→ How to complete this task
Going line by line through the records below, count those containing the word "return", then give only the count.

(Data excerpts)
________________

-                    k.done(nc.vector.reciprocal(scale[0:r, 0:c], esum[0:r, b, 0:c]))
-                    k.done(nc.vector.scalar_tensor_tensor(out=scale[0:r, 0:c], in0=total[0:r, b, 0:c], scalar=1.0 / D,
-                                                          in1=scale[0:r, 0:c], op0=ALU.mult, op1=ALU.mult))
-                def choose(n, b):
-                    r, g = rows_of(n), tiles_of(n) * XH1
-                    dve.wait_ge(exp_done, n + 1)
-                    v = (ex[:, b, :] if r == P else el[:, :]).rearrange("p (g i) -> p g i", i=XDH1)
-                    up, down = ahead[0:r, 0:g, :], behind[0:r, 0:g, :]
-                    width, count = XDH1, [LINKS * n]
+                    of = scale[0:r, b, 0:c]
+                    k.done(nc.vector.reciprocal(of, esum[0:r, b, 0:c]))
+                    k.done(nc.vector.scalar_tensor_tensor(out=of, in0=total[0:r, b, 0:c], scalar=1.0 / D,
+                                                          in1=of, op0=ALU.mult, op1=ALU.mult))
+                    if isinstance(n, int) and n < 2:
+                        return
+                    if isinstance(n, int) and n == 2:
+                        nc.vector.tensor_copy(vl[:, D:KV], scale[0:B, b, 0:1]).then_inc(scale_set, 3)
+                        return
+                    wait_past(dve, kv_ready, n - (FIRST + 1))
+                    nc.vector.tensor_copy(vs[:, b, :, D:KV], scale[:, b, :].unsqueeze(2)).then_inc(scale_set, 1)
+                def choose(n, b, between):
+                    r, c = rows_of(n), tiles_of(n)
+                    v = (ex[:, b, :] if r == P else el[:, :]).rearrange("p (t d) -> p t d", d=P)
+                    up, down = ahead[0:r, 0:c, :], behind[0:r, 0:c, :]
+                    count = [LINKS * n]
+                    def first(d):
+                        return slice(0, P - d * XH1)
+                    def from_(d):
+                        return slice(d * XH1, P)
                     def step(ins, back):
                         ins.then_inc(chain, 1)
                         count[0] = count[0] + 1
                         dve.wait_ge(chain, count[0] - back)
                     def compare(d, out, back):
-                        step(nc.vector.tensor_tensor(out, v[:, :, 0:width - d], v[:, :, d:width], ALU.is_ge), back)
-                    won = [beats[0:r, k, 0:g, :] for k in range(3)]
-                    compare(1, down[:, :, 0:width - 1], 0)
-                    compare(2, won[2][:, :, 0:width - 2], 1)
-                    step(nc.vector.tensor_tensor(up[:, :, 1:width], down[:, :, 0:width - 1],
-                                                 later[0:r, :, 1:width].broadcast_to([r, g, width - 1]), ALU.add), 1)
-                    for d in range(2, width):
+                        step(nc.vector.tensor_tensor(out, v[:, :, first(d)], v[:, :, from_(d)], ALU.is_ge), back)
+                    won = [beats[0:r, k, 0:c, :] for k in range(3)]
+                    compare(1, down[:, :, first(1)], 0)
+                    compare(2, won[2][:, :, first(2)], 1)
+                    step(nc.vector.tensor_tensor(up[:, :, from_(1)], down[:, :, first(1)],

________________

→ Written solution
4